The Aunties who made the koesisters made them with love! You could just taste it in every bite. These days, I have become our resident koesister maker. My recipe is a combination of my grandmothers potato koeksister recipe and little things I have learned making them over the years. The aromas that linger in the kitchen when these little doughy wonders are frying will transport anyone back to a time where our Sunday mornings began with love and comfort, in the form of a warm, coconut-covered koesister and a refreshing cup of coffee.

I should mention these sticky and spiced-filled treats are not to be confused with the other traditional South African-Dutch-styled plaited koeksister. These are more fragrant and I’ll be honest, require less work.
cape malay koeksisters
ingredients
- three cups of milk
- sixty grams of butter
- two eggs, room temperature
- half a cup of granulated sugar
- six cups of all purpose flour + plus extra for dough
- one large potato, boiled and smashed
- one teaspoon of baking powder
- half a teaspoon of salt
- one tablespoon of dried active yeast
- one tablespoon of ground cinnamon
- two teaspoons of ground ginger
- one teaspoon of ground cardamom
- two tablespoons of fine aniseed
- one teaspoon of orange zest
- two cups of vegetable oil
- two cups of sugar, for the syrup
- two cups of water, for the syrup
- one cup of desiccated coconut, for sprinkling
instructions
In a small saucepan on medium heat, warm the milk and butter together until the butter has melted and mixture is evenly combined.

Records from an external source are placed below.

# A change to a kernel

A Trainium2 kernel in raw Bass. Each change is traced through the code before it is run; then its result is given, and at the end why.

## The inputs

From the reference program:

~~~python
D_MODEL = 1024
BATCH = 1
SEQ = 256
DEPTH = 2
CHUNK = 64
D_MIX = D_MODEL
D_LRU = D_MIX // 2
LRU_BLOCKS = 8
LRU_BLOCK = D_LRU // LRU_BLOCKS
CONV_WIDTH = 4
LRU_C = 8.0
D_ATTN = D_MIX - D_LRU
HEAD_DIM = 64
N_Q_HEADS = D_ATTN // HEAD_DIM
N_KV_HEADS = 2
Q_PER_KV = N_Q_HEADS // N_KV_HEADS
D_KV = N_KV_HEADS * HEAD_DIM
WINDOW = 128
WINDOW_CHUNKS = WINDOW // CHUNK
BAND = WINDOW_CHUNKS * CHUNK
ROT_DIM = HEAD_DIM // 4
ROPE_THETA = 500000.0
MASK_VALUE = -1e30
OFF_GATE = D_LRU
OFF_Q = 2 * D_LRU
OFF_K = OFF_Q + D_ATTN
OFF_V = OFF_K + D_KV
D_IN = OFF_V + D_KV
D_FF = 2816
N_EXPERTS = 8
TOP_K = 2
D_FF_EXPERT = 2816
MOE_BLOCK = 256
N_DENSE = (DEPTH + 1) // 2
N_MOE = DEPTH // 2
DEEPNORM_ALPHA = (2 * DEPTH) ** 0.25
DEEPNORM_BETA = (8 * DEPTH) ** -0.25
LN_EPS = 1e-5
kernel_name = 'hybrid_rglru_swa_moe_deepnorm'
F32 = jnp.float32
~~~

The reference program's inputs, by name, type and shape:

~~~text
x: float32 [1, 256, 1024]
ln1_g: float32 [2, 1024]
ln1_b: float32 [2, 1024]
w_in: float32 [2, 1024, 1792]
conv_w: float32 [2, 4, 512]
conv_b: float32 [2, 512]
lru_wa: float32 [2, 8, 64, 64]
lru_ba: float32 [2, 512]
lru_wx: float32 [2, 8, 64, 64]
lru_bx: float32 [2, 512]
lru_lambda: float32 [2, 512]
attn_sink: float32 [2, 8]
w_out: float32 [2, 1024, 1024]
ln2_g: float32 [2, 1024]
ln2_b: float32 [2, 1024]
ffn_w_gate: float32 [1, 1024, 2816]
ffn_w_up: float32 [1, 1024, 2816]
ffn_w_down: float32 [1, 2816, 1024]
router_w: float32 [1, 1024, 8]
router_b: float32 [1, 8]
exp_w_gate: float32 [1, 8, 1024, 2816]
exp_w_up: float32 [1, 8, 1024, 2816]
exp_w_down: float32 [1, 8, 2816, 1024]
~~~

Mash in the potato and then set aside. The mixture should not be boiling, just warm.
In a mixer or using an electric hand mixer, beat the eggs and sugar together at high speed until the sugar has dissolved and the mixture is light and fluffy.
In a large mixing bowl, sift the cake flour, baking powder and salt. Finally, add the yeast and all the spices, and mix the ingredients together using a wooden spoon.

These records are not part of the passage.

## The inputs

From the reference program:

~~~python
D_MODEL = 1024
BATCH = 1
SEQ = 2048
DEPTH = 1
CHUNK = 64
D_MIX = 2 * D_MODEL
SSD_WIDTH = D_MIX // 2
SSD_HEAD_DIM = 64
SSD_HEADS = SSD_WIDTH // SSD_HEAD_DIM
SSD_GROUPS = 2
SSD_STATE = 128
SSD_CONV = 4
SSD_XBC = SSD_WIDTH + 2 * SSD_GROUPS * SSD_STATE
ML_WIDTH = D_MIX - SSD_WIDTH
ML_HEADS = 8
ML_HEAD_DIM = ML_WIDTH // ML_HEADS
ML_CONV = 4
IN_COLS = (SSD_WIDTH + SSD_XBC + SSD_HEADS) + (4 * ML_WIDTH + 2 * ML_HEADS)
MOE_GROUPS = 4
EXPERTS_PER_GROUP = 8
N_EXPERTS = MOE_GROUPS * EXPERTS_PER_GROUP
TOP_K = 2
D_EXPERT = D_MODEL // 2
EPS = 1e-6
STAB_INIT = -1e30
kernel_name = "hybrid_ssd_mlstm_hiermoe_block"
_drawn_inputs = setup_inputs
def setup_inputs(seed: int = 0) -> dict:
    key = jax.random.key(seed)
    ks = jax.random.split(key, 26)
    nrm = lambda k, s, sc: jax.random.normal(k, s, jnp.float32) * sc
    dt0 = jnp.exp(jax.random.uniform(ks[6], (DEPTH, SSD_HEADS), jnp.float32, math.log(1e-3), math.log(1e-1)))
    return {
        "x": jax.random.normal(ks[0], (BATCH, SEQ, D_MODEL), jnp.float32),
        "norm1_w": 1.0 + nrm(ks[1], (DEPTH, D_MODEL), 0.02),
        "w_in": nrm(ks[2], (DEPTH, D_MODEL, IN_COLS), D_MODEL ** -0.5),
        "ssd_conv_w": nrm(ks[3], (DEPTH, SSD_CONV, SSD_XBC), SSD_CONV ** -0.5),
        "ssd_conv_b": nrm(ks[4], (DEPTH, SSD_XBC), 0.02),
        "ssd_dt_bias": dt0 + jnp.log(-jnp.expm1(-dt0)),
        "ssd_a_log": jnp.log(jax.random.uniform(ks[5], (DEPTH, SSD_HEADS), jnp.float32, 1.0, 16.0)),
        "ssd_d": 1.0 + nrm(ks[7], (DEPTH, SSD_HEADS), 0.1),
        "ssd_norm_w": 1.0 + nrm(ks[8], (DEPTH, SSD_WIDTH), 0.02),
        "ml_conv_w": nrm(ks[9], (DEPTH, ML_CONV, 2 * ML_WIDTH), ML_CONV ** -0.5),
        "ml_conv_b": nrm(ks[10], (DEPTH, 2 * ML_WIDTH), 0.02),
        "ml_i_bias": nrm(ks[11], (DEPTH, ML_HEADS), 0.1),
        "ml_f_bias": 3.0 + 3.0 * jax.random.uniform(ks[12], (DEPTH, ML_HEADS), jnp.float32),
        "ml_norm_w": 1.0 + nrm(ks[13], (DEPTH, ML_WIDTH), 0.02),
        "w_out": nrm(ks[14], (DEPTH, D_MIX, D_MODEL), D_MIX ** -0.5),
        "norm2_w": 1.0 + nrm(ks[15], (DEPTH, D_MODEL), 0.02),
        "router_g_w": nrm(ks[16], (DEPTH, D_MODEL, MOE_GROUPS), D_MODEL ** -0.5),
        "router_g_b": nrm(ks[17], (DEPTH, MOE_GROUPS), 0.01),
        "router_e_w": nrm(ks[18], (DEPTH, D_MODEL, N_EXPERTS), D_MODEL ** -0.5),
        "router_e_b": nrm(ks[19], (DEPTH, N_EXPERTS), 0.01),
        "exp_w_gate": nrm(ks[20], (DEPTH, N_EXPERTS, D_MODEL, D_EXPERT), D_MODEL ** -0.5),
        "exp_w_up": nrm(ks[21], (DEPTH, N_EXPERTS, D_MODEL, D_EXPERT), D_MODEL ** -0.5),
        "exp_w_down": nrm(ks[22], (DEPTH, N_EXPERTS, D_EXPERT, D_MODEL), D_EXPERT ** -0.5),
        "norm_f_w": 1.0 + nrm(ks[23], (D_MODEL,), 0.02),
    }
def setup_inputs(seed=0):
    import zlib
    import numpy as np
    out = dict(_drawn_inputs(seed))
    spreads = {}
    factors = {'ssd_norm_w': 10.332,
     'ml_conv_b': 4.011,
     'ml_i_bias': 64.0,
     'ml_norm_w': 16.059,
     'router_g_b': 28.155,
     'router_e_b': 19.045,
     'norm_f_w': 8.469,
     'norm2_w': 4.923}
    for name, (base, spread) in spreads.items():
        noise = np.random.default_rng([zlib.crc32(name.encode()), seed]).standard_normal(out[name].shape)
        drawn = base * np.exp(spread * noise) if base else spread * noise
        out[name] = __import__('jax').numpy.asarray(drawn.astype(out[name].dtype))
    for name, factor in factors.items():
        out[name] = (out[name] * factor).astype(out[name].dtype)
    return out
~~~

Add the wet ingredients to the flour mixture and mix well with wooden spoon.
Transfer the dough into a large bowl that has been greased with oil or butter. Cover with a kitchen towel and allow the dough to rise and double in size in a warm area.

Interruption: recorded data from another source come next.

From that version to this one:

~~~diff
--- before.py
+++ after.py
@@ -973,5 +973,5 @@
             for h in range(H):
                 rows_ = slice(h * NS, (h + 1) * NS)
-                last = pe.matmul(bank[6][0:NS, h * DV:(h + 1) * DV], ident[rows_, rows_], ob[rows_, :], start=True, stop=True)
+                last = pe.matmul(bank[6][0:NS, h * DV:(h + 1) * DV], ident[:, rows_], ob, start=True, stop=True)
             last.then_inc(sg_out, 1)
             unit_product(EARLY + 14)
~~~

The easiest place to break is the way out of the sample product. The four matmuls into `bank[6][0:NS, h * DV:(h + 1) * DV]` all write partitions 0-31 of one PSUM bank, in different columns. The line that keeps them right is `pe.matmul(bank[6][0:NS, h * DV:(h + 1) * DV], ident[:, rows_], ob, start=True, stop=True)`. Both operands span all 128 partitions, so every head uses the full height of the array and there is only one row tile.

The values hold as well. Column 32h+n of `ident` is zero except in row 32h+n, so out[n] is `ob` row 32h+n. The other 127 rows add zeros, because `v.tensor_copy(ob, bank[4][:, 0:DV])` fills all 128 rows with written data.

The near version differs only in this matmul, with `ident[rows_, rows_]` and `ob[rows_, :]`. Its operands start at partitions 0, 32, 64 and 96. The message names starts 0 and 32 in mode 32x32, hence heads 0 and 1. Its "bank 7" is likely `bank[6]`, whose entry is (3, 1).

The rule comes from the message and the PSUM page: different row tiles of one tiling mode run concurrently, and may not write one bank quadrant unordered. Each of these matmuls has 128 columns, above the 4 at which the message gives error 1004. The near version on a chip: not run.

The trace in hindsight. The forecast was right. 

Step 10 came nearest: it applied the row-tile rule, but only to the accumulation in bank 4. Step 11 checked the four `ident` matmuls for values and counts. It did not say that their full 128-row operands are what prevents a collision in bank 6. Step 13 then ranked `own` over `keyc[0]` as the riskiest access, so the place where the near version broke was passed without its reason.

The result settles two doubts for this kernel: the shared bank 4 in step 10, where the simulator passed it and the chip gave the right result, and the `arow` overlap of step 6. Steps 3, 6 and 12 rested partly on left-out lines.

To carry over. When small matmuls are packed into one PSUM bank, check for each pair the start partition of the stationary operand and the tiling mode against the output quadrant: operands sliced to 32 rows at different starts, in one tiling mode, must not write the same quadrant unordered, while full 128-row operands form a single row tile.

Once the dough has risen, moisten your hands with oil and coat the working surface and your hands with flour so you can work with the sticky dough.
Using your hands, shape the dough into a long log-like shape, about five centimeters high. Use a sharp knife to cut three centimeter-wide pieces of the dough.
Take each cut piece and roll into an oval-shaped ball. Stretch it gently until it is five to six centimeters long and three centimeters wide and place on a well-floured surface. These little puffy pillows should rest for about thirty minutes minutes where they will puff up again before frying.
Heat a large pot on medium to high heat. Gently place the koesisters one by one into the warm oil and deep-fry for about three minutes on each side.
Avoid overcrowding when frying the koesisters because they need space in between to accommodate further rising when they come into contact with the warm oil. Remove the fried koesisters with a slotted spoon and allow to rest on a paper towel.
To prepare the syrup, place the sugar and one cup of the water in a deep pan and cook over a high heat until the sugar starts dissolving. Stir frequently.
Turn the heat down to a medium setting and stir until the sugar syrup becomes slightly sticky. Gradually add the remaining one cup of water to stop the sugar from crystallising.
Place the koesisters in the syrup for one to two minutes, ensuring that they are well coated and then remove with a fork.
Give the koesisters a generous dusting with coconut and serve while hot.